THE building blocks for strengthening working-class power are housing, public ownership and wages, left MP Rebecca Long-Bailey told a Morning Star fringe today.
“We stand at a very perilous moment in history,” the former shadow cabinet minister told the meeting at the TUC Congress.
“We know that after 14 years of austerity under the previous government, life expectancy started to fall in this country to the point where now we’ve got people living in abject poverty.
“And that austerity, of course, didn’t happen by itself. It came on the back of 40 years of neoliberalist economic dogma, [and] deindustrialisation.”
Ms Long-Bailey said people were angry with wealth being “sucked up at the very top,” council houses being sold off and public utilities “sold off to the highest bidder.”

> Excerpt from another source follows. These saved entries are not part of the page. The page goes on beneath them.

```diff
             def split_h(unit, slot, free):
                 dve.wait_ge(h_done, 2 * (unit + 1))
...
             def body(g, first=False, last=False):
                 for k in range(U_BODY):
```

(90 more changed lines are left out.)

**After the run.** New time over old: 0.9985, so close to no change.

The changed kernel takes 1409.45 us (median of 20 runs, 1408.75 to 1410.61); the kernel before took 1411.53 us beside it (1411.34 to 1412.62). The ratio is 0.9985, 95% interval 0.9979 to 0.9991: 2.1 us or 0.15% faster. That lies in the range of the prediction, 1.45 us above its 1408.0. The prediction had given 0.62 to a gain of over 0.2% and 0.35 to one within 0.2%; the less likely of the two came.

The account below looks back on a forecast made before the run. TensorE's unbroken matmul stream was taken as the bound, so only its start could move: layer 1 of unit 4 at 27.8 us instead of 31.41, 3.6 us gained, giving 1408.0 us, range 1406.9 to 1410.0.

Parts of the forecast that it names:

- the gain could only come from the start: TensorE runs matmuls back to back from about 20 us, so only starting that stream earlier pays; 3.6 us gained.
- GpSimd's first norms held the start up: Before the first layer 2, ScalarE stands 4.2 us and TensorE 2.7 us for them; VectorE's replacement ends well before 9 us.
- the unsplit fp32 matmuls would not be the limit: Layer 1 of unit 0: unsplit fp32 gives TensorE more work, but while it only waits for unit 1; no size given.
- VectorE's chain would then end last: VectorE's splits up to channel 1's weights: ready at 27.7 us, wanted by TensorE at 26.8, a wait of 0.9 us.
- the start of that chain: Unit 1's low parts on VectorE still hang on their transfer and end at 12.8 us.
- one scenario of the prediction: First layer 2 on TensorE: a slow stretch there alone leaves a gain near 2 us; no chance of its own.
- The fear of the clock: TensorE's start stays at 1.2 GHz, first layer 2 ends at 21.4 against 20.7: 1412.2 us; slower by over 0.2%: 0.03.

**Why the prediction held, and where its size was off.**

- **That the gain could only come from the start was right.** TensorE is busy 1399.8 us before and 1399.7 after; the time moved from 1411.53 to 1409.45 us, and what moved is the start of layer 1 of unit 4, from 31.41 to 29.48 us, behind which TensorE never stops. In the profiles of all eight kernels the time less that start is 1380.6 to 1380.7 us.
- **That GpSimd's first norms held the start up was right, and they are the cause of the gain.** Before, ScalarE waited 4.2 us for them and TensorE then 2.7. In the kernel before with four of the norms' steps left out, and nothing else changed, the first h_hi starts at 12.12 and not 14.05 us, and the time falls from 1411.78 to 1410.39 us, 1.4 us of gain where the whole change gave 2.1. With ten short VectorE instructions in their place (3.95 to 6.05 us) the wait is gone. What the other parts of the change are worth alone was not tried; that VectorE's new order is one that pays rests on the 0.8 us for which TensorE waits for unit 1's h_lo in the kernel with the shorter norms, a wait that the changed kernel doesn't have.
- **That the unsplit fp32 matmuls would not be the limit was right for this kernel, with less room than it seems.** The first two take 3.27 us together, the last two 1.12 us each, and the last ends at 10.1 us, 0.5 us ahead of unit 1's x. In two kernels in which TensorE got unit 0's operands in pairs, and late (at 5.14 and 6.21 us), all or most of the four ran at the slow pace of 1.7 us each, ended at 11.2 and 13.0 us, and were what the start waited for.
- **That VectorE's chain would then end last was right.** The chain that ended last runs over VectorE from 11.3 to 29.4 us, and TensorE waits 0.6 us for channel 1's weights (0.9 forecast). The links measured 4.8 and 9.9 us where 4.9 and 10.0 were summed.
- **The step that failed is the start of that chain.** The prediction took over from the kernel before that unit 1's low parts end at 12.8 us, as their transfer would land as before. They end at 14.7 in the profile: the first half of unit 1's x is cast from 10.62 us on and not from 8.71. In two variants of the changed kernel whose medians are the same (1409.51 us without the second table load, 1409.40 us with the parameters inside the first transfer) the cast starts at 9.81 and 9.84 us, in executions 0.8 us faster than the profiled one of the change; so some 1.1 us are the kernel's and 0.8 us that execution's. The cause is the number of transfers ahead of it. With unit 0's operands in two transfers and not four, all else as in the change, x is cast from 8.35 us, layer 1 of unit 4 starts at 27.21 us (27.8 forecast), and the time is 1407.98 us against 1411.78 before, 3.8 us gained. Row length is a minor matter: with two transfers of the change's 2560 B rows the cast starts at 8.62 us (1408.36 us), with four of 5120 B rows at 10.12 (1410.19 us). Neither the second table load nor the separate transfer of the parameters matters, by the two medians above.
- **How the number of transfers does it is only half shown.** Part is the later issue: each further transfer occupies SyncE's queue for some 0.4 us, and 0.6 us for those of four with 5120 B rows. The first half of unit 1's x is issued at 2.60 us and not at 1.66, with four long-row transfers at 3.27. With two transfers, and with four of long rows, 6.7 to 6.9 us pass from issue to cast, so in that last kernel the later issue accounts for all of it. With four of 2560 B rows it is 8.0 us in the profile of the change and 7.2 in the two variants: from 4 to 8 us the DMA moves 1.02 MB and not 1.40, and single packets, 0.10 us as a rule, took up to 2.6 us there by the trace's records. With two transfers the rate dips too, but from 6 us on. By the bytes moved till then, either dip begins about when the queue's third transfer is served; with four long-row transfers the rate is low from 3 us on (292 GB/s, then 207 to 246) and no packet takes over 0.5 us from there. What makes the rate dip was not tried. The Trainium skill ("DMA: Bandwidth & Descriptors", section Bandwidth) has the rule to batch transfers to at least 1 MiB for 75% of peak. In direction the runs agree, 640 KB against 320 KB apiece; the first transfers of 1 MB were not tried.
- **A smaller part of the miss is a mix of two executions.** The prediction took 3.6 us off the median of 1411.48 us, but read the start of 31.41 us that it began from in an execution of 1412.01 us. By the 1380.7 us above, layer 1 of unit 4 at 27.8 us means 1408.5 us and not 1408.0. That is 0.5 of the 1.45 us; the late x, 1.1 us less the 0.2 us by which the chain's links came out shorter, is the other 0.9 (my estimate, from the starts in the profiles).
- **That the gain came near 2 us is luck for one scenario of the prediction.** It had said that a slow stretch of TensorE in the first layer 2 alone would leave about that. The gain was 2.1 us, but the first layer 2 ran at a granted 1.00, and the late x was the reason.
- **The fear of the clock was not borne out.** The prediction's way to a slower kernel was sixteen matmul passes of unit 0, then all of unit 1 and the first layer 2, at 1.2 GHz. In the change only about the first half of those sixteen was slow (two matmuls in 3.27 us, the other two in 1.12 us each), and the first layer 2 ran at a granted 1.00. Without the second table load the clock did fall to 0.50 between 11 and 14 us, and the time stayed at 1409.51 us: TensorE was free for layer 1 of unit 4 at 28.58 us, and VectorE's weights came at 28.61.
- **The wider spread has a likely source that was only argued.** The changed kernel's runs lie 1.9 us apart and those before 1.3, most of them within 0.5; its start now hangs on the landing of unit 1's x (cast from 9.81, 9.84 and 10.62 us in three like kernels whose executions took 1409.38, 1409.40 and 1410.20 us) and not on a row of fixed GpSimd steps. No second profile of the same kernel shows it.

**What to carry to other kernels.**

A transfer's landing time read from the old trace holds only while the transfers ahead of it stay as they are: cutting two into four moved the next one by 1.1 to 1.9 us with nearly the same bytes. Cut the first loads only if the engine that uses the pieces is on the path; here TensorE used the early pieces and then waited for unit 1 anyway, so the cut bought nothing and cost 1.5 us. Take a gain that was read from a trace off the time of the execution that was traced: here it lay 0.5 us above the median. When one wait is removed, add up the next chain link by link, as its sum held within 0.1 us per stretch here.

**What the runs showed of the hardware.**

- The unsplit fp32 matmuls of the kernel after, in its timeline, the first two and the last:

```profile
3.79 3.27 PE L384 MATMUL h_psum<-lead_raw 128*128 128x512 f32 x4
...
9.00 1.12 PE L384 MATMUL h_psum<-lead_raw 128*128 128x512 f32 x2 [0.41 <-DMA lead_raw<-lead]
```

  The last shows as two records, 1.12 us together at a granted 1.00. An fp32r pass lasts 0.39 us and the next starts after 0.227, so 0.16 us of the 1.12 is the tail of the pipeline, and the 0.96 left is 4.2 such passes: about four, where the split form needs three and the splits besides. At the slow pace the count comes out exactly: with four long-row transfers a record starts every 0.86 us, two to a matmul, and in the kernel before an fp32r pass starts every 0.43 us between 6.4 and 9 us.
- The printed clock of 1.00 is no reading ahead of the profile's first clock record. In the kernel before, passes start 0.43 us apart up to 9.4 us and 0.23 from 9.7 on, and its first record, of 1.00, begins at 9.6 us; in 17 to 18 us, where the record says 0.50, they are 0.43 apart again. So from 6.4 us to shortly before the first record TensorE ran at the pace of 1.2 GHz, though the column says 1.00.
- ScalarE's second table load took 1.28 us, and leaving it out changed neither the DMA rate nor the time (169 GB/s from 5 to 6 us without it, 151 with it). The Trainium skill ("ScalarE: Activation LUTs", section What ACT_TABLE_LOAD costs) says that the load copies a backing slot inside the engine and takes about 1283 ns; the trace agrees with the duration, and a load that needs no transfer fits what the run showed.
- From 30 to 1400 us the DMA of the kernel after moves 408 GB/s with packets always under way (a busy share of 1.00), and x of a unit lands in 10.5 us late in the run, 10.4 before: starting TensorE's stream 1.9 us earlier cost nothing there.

“They’re angry that they can see a tiny percentage of society doing extremely well while the rest suffer and are constantly told ‘there’s no money,’ ‘we can't pay you any more wages,’ and you ‘can’t have a home because there’s no resources’,” she said.
“We have to change that narrative.
“If we don't show people that we will make sure, as a labour movement, that every passing generation sees a better quality of life than the last, then our future is looking quite bleak.”
Ms Long-Bailey highlighted a need for building social housing quickly, but added that it was also important to tackle the “marketisation of our housing sector,” especially in the private sector, through rent controls.
She said the second building block is tackling the cost-of-living crisis by ending privatisation, from the water to energy industries, and the third is to secure good wages through investment, along with strong trade union rights.
The meeting also heard from union leaders, including PCS’s Fran Heathcote, TSSA’s Maryam Eslamdoust, and POA’s Steve Gillian.